Ice pellets (Commonwealth English) or sleet (American English) is a form of precipitation consisting of small, hard, translucent balls of ice. Ice pellets are different from graupel ("soft hail"), which is made of frosty white opaque rime; and from a mixture of rain and snow, which is a slushy liquid or semisolid. Ice pellets often bounce when they hit the ground or other solid objects, and make a higher-pitched "tap" when striking objects like jackets, windshields, and dried leaves, compared to the dull splat of liquid raindrops. Pellets generally do not freeze into other solid masses unless mixed with freezing rain. The METAR code for ice pellets is PL (PE before November 1998).

== Terminology ==
Ice pellets are known as sleet in the United States, the official term used by the U.S. National Weather Service. However, the term sleet refers to a mixture of rain and snow in most Commonwealth countries instead, including Canada.
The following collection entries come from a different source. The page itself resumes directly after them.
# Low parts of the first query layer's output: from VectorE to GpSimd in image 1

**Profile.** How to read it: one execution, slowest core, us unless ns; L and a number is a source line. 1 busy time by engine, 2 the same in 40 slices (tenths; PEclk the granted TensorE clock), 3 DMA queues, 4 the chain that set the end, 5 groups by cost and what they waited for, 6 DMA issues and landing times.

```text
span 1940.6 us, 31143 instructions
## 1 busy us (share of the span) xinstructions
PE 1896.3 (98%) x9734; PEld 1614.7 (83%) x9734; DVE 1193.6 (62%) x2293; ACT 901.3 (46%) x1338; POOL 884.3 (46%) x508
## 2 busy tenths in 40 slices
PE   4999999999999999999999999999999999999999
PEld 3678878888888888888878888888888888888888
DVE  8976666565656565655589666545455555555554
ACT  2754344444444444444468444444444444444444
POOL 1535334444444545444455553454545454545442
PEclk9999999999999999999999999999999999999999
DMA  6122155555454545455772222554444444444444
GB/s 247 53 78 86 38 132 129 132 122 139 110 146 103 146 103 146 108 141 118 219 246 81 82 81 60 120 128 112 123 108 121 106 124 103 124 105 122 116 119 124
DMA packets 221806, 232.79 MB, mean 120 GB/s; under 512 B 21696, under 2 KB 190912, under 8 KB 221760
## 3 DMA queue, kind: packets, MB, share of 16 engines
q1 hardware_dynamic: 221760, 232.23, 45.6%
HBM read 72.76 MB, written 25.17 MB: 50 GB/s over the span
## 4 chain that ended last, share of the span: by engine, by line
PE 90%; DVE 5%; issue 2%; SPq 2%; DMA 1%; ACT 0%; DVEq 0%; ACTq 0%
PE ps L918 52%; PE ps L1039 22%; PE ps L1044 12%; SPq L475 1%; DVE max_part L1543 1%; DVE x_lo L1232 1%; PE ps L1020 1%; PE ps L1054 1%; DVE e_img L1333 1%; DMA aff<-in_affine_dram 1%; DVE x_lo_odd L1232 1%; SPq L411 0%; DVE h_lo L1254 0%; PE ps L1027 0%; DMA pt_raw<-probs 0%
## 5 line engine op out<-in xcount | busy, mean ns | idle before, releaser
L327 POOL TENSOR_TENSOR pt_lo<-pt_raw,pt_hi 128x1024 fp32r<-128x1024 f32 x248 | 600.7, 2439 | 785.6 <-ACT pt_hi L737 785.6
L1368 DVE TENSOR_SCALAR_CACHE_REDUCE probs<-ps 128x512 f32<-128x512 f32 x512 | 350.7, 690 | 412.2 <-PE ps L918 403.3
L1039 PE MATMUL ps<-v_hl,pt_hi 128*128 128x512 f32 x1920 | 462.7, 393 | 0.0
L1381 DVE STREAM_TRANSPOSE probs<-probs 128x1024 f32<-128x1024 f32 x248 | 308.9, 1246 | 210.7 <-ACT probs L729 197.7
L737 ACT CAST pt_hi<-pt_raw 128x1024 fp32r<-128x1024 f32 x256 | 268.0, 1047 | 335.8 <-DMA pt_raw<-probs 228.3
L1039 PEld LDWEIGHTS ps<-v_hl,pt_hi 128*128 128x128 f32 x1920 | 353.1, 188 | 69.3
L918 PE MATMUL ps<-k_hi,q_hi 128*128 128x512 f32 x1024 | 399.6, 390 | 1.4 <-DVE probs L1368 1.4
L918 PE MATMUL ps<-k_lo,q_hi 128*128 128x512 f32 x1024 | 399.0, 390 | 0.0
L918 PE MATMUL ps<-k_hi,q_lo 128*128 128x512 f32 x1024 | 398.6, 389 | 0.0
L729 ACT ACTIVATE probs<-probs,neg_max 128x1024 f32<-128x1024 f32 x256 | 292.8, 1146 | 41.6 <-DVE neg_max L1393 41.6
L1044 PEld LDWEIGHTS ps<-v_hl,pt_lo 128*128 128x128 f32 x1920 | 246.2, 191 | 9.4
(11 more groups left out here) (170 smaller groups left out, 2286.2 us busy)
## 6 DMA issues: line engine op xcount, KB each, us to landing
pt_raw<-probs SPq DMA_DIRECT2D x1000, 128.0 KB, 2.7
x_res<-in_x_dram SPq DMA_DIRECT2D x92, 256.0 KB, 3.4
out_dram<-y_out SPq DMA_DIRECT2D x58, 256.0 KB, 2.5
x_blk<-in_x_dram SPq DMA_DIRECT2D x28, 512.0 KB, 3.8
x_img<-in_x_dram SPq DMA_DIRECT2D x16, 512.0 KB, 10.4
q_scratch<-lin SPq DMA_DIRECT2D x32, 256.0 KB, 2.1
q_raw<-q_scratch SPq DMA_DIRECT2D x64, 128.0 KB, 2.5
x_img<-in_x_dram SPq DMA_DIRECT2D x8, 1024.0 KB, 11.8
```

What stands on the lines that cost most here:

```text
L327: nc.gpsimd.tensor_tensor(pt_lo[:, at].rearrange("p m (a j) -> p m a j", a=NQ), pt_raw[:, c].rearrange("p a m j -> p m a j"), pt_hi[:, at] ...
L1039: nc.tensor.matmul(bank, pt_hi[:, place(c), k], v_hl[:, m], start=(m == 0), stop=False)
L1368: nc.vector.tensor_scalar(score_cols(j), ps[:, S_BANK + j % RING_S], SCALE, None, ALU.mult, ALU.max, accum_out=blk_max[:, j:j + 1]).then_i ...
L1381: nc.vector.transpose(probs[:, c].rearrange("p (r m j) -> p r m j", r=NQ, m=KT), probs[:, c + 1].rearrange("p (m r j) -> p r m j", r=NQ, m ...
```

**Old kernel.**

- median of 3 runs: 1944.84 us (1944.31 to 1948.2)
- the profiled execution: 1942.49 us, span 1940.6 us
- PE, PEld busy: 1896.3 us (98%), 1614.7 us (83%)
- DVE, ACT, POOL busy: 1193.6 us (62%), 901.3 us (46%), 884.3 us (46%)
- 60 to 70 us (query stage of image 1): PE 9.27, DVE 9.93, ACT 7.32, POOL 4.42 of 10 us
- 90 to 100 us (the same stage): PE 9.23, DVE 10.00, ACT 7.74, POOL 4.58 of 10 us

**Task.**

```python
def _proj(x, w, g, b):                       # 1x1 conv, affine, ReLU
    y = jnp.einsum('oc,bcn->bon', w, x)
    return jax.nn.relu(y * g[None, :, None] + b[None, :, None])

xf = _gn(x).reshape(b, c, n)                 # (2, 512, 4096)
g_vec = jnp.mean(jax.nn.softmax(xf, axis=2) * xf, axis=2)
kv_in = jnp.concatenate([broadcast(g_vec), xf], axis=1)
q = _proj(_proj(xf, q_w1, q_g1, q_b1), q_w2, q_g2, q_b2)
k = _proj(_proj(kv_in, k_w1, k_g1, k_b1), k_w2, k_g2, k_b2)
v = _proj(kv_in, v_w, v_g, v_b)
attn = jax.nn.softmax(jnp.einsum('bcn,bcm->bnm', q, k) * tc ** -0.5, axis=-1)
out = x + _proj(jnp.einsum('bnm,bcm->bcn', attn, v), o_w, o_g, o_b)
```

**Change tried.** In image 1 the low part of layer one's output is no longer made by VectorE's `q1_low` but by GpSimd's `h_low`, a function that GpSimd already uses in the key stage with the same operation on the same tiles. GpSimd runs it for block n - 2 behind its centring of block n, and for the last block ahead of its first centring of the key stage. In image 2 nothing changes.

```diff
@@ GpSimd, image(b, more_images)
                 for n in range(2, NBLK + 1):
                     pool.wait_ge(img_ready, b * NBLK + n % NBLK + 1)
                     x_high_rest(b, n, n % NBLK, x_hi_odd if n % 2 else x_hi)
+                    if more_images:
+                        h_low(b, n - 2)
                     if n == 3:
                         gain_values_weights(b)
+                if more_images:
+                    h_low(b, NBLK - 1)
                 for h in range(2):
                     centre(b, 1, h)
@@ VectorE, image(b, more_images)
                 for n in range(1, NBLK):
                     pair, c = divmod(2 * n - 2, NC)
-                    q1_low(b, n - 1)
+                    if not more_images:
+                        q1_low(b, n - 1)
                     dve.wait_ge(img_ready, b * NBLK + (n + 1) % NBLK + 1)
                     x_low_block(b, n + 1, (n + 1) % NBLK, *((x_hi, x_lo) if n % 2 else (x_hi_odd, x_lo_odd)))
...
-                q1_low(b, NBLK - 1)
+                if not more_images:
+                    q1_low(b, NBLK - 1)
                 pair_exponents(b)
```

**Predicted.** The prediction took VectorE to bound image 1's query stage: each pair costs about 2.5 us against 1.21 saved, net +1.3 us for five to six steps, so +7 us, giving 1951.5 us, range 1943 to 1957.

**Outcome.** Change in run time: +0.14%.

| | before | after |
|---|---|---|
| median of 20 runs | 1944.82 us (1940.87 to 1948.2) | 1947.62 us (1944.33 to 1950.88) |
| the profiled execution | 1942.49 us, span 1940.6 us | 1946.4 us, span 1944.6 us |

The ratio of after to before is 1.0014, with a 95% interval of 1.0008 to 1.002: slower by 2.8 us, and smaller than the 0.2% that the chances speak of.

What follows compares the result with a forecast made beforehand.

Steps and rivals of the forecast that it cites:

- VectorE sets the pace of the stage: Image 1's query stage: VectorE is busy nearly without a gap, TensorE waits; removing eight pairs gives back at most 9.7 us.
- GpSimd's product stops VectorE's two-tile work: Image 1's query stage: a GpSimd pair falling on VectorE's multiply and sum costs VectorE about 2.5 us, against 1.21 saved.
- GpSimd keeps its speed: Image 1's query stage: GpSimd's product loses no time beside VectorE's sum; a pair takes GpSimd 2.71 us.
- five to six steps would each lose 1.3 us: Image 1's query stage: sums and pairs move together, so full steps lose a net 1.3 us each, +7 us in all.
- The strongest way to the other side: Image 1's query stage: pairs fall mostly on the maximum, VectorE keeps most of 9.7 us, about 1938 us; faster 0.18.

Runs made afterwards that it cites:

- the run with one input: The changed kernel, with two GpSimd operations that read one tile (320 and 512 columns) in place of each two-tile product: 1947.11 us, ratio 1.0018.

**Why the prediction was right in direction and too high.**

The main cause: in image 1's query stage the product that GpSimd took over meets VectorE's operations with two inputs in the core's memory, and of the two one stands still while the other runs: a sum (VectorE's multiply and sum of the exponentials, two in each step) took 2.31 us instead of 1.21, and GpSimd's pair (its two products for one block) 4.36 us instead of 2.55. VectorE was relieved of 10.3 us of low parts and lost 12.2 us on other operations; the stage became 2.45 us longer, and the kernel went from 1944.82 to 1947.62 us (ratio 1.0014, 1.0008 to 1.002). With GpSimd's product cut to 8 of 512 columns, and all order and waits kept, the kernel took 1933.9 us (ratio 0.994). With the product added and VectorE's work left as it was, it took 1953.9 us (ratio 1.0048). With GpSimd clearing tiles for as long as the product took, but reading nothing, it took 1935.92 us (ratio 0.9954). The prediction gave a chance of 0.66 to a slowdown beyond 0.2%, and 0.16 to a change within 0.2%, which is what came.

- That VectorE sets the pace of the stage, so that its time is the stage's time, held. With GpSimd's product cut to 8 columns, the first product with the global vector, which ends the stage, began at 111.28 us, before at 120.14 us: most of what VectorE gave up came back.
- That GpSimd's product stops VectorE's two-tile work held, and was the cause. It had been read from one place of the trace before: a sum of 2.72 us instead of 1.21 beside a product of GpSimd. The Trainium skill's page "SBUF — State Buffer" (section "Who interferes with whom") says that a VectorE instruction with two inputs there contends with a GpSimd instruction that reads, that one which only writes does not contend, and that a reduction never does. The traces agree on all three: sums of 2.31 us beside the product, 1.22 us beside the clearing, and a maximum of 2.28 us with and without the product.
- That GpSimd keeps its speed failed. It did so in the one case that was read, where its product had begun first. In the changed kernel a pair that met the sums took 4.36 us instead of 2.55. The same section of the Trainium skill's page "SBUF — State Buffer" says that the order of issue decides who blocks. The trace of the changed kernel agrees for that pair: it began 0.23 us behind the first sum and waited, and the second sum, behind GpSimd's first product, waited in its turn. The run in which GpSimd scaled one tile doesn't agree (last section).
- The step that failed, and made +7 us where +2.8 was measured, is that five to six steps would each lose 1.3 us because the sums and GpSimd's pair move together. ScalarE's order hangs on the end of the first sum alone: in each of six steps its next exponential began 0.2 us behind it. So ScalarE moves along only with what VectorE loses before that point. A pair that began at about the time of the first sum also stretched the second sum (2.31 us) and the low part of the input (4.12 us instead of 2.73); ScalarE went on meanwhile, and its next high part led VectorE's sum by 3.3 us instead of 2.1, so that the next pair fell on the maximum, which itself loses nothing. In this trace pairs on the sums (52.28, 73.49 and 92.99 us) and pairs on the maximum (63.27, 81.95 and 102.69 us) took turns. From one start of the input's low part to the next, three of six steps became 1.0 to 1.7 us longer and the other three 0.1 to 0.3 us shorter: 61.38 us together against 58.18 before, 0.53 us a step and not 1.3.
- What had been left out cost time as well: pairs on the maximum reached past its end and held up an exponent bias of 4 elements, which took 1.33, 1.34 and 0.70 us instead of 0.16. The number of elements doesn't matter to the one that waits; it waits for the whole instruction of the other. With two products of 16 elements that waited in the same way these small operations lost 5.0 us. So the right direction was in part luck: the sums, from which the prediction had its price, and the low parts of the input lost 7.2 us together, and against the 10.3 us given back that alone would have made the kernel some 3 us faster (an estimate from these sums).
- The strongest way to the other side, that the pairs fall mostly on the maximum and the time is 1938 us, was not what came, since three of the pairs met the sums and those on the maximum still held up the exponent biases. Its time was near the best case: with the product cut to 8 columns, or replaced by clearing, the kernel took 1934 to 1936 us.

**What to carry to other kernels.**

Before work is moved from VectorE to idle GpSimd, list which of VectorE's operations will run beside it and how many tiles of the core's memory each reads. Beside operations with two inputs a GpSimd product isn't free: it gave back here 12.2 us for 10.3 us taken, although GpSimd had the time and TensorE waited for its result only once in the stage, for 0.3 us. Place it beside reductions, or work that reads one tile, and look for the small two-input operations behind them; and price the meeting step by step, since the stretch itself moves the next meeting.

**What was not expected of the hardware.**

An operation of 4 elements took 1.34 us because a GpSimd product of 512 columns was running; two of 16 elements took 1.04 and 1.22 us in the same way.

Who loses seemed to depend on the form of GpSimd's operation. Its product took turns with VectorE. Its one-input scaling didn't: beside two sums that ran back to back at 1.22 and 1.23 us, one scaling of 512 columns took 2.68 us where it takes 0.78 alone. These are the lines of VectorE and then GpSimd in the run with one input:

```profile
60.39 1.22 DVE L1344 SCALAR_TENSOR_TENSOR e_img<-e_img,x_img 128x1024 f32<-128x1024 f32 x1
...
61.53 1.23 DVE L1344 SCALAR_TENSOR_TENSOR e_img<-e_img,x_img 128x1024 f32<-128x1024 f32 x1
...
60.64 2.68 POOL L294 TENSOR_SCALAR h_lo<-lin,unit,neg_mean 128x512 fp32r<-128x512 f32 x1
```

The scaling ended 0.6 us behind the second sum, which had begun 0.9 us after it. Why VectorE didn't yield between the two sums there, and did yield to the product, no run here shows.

Because of this, Environment Canada never uses the term sleet, and uses the terms "ice pellets" or "wet snow" instead of sleet.

== Formation ==

Temperature profile for ice pellet formation

Ice pellets form when a layer of above-freezing air is located between 1500 and 3000 m above the ground, with sub-freezing air both above and below it. This causes the partial or complete melting of any snowflakes falling through the warm layer (the French term for sleet, neige fondue, literally means "melted snow" because of this). As they fall back into the sub-freezing layer closer to the surface, they re-freeze into ice pellets. However, if the sub-freezing layer beneath the warm layer is too small, the precipitation will not have time to re-freeze before hitting the surface, so it will become freezing rain and freeze on the surface instead. A temperature profile showing a warm layer above the ground is most likely to be found in advance of a warm front during the cold season, but can occasionally be found behind a passing cold front, and often with a stationary front.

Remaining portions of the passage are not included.